Work required: Search the entries for the word "ratio". Copy every line where it turns up.

Data provided:
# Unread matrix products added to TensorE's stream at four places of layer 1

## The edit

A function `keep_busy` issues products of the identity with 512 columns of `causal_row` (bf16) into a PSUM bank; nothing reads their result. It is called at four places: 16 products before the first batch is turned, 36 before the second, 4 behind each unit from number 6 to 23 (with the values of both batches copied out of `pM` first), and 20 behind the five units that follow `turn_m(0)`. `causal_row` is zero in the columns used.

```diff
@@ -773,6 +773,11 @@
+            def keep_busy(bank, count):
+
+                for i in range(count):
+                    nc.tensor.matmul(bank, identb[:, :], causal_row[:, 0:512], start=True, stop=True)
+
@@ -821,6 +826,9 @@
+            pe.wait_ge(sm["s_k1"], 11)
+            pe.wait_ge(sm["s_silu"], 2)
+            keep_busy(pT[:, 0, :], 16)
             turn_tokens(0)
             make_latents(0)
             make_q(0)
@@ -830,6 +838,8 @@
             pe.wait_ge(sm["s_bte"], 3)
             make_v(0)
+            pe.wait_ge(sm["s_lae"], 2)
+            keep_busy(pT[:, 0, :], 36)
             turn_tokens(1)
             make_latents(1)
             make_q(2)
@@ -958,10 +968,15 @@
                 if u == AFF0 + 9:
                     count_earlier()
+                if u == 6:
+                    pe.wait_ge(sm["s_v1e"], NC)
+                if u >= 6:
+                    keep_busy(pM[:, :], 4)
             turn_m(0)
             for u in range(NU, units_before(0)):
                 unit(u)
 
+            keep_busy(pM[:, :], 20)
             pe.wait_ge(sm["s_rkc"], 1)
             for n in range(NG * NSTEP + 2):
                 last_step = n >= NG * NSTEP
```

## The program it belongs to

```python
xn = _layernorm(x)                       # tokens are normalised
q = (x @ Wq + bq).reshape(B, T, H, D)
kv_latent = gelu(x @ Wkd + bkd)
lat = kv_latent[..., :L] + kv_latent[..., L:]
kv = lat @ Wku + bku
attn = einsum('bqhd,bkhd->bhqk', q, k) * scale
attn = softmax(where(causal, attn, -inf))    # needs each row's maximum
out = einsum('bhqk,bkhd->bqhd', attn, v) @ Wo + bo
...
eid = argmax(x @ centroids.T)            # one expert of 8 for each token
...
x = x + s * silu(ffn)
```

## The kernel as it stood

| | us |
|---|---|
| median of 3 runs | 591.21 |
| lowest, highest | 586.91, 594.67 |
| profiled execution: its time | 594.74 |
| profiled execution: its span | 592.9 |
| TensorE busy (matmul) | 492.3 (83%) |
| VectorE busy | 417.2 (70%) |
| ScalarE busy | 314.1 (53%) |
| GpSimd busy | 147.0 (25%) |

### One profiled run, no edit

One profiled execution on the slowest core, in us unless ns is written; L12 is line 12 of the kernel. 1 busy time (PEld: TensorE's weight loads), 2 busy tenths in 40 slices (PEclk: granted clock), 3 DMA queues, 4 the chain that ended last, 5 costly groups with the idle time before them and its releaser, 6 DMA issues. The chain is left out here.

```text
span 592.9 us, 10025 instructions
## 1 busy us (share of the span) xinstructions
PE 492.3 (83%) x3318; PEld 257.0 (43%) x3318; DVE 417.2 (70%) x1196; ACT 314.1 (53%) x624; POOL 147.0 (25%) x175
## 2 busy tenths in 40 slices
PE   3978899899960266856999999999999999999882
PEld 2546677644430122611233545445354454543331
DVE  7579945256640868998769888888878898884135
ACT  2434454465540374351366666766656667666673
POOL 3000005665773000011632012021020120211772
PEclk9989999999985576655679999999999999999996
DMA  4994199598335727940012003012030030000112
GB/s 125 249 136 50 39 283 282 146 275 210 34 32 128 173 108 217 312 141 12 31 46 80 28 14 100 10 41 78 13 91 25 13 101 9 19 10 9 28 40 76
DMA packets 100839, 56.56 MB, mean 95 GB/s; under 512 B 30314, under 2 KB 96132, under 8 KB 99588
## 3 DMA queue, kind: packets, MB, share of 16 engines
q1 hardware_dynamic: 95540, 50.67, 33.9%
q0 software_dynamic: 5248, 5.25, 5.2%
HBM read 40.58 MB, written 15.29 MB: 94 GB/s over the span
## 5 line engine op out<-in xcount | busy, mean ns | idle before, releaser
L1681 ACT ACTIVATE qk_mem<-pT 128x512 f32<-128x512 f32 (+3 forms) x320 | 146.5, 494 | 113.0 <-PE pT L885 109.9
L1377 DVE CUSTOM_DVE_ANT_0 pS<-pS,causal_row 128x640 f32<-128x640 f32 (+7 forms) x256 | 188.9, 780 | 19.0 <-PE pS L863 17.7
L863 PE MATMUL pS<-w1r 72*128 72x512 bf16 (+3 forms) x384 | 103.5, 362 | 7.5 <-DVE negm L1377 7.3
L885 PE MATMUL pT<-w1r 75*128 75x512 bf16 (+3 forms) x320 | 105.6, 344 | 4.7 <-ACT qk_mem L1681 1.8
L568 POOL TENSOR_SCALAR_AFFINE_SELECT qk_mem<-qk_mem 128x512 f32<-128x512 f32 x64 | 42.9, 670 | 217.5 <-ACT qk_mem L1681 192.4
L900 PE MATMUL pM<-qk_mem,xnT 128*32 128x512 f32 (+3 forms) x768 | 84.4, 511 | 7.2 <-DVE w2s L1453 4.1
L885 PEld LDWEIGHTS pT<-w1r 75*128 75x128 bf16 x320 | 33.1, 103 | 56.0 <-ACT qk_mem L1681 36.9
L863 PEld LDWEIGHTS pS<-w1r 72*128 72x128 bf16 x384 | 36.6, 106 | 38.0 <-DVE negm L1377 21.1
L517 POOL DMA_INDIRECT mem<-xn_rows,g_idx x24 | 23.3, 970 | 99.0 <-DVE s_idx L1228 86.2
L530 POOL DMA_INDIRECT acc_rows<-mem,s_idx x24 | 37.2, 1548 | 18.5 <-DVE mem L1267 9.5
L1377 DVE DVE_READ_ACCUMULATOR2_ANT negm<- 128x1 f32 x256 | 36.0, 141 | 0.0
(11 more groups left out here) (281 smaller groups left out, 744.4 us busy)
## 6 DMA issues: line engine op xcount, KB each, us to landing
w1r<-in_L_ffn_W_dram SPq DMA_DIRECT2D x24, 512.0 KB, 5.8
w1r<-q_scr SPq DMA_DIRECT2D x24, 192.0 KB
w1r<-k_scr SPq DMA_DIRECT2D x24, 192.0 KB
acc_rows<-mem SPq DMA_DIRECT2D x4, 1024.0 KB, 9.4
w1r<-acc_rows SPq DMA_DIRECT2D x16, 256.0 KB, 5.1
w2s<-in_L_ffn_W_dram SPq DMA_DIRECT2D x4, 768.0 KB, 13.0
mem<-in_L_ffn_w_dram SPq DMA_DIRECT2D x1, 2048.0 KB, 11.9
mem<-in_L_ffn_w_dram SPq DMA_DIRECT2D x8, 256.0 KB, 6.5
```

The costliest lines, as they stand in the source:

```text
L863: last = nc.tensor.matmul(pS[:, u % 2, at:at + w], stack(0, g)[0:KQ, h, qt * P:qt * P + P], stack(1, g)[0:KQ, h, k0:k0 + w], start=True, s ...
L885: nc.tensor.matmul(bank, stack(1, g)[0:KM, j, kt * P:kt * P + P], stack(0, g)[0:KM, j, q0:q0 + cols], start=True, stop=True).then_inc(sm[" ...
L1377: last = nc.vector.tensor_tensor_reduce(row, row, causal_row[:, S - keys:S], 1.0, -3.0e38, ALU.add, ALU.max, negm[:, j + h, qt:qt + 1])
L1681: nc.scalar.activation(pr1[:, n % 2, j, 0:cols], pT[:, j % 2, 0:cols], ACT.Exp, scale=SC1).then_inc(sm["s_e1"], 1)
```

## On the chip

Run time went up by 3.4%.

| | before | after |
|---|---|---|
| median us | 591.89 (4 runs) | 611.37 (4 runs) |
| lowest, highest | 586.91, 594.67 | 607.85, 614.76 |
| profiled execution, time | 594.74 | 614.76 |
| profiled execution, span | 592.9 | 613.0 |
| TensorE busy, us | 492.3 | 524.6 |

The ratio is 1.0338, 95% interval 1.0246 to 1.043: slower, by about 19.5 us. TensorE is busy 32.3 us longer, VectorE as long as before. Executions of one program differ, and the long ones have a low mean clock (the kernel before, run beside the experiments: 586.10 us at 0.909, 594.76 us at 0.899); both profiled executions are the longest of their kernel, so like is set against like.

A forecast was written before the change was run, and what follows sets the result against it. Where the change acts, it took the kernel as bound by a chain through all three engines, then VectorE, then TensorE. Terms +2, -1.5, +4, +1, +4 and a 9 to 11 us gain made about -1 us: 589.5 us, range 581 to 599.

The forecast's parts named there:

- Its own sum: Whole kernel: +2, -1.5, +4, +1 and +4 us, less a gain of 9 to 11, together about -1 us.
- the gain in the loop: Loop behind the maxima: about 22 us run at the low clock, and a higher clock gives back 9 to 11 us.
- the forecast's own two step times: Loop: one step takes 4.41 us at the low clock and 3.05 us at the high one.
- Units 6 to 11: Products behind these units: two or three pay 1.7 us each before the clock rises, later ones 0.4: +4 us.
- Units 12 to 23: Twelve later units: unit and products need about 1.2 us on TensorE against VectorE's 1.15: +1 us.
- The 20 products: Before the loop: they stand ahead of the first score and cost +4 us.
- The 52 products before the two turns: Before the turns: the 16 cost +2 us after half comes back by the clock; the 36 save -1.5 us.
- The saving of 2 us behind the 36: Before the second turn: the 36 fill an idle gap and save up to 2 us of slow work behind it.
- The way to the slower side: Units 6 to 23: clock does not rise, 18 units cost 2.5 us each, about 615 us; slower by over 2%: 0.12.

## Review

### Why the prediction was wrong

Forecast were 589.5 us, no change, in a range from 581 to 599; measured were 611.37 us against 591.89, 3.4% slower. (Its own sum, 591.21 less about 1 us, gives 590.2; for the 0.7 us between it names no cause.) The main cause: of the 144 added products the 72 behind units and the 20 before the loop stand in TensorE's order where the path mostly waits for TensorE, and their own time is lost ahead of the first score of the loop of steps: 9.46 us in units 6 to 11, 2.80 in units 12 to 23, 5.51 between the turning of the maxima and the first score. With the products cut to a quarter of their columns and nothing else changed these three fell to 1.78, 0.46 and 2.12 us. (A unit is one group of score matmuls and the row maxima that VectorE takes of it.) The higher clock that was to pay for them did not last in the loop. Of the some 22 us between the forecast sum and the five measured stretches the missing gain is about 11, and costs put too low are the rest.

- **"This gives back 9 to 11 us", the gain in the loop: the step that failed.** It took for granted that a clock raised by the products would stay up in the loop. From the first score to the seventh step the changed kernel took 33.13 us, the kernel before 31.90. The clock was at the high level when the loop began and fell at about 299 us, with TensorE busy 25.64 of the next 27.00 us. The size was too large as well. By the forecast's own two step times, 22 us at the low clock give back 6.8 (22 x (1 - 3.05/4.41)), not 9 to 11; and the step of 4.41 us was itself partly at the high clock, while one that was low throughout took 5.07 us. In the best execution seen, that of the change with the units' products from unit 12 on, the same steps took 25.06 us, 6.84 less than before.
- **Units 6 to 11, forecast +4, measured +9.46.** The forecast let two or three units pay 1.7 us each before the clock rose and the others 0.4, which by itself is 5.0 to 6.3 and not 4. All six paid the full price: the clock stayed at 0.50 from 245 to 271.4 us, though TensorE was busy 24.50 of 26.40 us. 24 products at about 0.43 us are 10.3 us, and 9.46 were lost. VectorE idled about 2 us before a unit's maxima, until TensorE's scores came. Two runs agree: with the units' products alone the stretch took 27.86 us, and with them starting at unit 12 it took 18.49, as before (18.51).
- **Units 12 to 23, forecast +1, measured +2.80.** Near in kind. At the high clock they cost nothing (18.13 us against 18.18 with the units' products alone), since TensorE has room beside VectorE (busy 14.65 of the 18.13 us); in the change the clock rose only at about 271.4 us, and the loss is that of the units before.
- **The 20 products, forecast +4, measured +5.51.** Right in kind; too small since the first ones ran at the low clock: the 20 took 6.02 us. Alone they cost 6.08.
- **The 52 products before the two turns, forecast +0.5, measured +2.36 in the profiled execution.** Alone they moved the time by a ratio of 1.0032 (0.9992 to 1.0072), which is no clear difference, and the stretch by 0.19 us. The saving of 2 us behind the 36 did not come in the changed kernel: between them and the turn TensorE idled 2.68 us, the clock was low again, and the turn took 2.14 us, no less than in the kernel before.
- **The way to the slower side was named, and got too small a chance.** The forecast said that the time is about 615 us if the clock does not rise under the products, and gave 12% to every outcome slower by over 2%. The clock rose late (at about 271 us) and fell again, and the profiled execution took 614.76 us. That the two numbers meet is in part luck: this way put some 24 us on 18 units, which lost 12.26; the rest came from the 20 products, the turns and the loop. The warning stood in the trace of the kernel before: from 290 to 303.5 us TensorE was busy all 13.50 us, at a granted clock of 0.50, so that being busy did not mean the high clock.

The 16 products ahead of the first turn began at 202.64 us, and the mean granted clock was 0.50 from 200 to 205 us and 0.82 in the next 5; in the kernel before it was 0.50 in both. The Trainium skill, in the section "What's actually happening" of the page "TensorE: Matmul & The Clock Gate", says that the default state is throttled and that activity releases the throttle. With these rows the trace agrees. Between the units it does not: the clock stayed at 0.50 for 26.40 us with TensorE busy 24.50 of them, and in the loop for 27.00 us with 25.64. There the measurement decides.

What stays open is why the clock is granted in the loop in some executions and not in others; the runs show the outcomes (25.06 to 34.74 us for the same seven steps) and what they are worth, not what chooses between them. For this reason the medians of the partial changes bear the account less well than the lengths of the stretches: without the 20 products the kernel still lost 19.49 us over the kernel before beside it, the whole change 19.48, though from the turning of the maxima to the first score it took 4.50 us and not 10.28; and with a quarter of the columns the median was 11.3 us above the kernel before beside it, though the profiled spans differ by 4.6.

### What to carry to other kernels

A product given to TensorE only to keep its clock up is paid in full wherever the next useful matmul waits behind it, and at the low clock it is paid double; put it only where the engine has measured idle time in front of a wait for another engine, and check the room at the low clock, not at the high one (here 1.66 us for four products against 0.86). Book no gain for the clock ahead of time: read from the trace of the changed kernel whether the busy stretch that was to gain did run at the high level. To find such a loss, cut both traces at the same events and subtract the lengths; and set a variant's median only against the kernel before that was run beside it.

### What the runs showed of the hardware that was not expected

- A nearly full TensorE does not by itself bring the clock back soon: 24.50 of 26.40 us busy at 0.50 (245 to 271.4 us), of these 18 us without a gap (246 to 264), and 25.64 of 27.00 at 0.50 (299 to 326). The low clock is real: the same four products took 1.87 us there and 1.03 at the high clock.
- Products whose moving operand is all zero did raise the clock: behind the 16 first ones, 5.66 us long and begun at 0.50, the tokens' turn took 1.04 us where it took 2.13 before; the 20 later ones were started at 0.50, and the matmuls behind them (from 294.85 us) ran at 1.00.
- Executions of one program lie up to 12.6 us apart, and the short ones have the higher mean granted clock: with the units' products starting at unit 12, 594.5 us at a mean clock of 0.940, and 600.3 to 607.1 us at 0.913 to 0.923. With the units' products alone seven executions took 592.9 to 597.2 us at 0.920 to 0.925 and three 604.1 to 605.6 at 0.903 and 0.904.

* * *

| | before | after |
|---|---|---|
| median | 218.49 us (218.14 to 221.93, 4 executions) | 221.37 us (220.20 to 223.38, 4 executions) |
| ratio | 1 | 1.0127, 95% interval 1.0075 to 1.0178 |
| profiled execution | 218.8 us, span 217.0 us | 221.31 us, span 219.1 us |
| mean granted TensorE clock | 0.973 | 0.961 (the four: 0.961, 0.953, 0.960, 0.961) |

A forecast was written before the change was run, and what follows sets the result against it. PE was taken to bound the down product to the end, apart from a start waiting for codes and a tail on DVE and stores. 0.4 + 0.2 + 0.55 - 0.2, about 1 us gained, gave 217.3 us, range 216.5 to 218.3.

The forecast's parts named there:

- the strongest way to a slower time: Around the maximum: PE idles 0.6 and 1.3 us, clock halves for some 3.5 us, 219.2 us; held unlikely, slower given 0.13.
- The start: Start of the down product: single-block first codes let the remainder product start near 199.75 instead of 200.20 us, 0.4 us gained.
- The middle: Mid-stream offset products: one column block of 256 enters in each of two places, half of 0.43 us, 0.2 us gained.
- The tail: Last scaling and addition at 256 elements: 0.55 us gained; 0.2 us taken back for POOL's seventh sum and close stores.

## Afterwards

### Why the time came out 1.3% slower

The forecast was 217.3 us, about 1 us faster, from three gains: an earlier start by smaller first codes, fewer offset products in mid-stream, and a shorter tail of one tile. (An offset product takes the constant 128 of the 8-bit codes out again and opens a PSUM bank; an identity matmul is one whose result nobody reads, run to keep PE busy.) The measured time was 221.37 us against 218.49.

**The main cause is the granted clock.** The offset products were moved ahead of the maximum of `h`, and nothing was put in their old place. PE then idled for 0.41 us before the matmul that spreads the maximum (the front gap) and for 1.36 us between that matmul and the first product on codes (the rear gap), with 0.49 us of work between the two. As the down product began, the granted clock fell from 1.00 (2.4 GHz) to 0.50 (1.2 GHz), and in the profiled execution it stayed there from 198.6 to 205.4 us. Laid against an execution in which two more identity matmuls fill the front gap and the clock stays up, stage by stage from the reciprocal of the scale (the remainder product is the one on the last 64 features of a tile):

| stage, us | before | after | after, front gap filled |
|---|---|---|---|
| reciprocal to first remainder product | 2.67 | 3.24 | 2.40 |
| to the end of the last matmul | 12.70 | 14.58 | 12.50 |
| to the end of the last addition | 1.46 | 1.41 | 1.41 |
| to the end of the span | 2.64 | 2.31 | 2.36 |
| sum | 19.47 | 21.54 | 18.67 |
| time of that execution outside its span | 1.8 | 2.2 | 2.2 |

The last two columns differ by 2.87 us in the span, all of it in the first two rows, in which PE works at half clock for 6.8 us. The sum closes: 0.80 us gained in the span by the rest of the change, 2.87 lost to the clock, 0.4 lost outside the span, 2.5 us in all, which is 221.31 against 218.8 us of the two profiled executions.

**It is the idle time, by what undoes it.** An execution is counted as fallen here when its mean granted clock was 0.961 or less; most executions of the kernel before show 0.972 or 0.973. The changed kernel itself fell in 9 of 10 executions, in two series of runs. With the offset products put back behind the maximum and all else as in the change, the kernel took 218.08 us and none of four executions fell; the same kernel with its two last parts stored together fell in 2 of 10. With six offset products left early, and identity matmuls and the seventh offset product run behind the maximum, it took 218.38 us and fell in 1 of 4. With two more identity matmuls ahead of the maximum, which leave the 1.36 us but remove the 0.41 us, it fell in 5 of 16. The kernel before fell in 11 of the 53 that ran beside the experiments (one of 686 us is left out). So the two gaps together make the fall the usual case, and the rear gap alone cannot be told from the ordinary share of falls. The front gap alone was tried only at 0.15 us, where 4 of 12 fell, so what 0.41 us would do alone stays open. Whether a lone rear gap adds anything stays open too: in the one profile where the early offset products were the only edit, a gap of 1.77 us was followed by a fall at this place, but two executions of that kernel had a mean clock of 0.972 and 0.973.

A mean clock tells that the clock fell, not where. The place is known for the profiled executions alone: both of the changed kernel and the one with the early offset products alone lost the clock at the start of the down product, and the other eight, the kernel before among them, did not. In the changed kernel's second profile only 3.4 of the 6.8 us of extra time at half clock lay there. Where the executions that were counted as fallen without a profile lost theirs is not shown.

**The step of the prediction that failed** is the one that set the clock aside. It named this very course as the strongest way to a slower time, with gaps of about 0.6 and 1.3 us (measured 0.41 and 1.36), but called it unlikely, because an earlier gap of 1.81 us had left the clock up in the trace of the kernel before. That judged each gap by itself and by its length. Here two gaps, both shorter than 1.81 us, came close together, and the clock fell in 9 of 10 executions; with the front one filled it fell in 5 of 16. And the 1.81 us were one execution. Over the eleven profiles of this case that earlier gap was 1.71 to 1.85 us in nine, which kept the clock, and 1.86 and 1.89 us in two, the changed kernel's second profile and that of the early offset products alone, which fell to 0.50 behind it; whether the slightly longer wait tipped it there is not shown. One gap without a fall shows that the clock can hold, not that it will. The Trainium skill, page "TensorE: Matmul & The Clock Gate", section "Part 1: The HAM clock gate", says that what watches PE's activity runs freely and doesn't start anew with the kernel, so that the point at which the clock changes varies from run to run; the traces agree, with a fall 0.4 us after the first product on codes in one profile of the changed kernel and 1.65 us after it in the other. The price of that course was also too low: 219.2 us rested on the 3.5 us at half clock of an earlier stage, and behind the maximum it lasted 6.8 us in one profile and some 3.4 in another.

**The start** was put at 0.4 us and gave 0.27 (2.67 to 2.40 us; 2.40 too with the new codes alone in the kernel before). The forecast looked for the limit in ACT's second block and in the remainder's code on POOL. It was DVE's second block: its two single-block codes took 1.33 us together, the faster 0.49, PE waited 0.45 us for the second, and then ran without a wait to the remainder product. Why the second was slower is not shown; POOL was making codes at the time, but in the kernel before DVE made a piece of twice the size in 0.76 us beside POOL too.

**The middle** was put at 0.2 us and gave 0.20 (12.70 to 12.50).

Solved problem:
The ratio is 1.0338, 95% interval 1.0246 to 1.043: slower, by about 19.5 us. TensorE is busy 32.3 us longer, VectorE as long as before. Executions of one program differ, and the long ones have a low mean clock (the kernel before, run beside the experiments: 586.10 us at 0.909, 594.76 us at 0.899); both profiled executions are the longest of their kernel, so like is set against like.
- **The 52 products before the two turns, forecast +0.5, measured +2.36 in the profiled execution.** Alone they moved the time by a ratio of 1.0032 (0.9992 to 1.0072), which is no clear difference, and the stretch by 0.19 us. The saving of 2 us behind the 36 did not come in the changed kernel: between them and the turn TensorE idled 2.68 us, the clock was low again, and the turn took 2.14 us, no less than in the kernel before.
| ratio | 1 | 1.0127, 95% interval 1.0075 to 1.0178 |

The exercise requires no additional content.